Тюремные записки | страница 67



Я попробовал сказать:

— Дам адрес, напишите жене и она пришлет какие-то деньги.

— Не надо.

Однажды я его не то что обидел, но заметно огорчил. Он попросил сочинить стихотворное поздравление с днем рождения. Не сказал для кого. Я придумал три-четыре стихотворных строфы, но решил, что умеренное использование тюремного жаргона будет для него близким и привычным, но он мне сказал:

— Я не этого хотел — обида была в его голосе.

Я предложил переделать, но он сказал — «не надо».

Небольшой запас сил, благодаря паре завтраков, очень мне пригодился в камере. Впервые я оказался с откровенно опасным соседом, явно получившим заказ задавить меня из оперчасти, хотя и изображавшим из себя необычайно авторитетного члена воровского мира. Еще не вора, но почти. Но оперативники его посылавшие, да и он сам уже явно преувеличивали мою неопытность. Из разговоров и в Ярославской тюрьме и в больнице я уже знал, хотя и не встречал этого, что длинная царапина во всю щеку — мета для тех, кто на воровских разборках признан серьезно нарушившим понятия. Еще не опущенным за это, но уже отмеченным для оценки следующего и последнего нарушения. Сосед мой сразу увидел, что я смотрю на его царапину и нервно засмеялся:

— Что думаешь, скажу как все, что это кот поцарапал? Меня отметили за беспредел в камере, но это было давно и все забыто.

Я знал, что такая царапина не забывается и это навсегда, но не спорил. Но соседа — он был невысоким но мощным армянином из Средней Азии — этот, почти первый наш разговор очень распалил. Опыт и уголовный и лагерно-тюремный у него явно был очень большой и сперва, чтобы убедить меня в том, что он не фуфлыжник, то есть не отдавший картежный долг, развлекал меня рассказами о том, как проиграв все ставят на кон свое ухо и если проигрывают, то ухо отрезают. Но поскольку человек без уха, хотя и не фуфлыжник, но человек меченый, безухий старается как может ухо свое отыграть и если это ему удается носит ухо всегда с собой, за поясом. Но это в основном в Средней Азии. И теперь я уже не вполне уверен, но мне кажется, что в Челябинской пересылке я и впрямь с удивлением увидел кого-то безухого.

Второй длительный его рассказ был не то что хуже, но конкретнее потому что касался молодого довольно безобидного осетина, с которым я был в одной камере два месяца назад.
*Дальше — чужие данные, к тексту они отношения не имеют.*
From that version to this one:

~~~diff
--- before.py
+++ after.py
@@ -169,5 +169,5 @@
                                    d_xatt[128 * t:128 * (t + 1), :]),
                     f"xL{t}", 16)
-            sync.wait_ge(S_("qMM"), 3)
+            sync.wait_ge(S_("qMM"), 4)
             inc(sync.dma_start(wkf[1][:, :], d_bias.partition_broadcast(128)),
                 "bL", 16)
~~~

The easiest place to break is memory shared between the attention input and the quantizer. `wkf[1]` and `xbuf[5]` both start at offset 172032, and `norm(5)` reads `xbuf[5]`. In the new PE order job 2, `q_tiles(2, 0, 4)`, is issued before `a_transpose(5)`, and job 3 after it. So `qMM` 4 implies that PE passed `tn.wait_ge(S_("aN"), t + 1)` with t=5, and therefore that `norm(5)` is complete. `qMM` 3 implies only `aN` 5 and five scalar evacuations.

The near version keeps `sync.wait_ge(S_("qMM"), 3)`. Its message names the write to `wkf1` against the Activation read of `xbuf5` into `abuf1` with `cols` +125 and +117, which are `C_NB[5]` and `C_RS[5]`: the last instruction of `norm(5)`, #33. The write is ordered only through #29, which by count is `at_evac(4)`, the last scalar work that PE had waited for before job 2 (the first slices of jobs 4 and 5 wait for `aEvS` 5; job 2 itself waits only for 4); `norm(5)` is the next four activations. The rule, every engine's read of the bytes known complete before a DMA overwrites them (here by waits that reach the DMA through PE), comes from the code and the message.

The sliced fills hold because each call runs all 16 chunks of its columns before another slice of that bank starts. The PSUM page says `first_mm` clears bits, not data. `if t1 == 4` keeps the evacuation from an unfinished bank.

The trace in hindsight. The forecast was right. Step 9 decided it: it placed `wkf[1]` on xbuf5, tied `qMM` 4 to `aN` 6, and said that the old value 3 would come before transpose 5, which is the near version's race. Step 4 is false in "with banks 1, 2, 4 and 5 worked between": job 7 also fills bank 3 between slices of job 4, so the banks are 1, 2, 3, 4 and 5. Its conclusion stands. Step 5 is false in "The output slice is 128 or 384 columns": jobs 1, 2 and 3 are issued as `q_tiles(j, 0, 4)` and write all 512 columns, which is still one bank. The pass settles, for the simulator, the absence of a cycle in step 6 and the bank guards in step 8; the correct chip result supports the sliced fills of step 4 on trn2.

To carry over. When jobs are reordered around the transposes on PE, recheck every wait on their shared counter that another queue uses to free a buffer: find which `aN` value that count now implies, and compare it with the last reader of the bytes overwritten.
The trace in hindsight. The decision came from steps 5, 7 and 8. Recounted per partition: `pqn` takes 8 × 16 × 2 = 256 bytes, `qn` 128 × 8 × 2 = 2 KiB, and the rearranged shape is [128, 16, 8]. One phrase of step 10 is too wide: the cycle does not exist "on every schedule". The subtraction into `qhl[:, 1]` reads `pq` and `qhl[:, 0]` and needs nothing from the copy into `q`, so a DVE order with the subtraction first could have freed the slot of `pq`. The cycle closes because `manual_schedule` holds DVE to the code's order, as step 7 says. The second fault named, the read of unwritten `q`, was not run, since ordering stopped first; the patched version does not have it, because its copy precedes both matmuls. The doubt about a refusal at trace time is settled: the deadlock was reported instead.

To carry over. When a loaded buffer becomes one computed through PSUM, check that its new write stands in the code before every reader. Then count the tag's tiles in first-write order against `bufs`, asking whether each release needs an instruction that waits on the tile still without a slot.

Мне он жаловался, что на всю Осетию теперь не осталось ни одной мечети. Но оказывается после меня к осетину посадили нынешнего моего соседа и он мне рассказывал, явно стараясь запугать меня, как он его затравил, постоянно доказывая, что в каждом его слове и действии он всегда неправ, всегда нарушал воровские законы и вообще ему не место среди правильных зеков и в правильной хате. Осетин был довольно тихий, возражать его агрессивному напору не умел, правда, из камеры ломиться не стал, но затравлен был так, что сам лег к двери на матрац. А в этот день их повели в баню, осетин вымылся и сам склонился и сказал — «еби».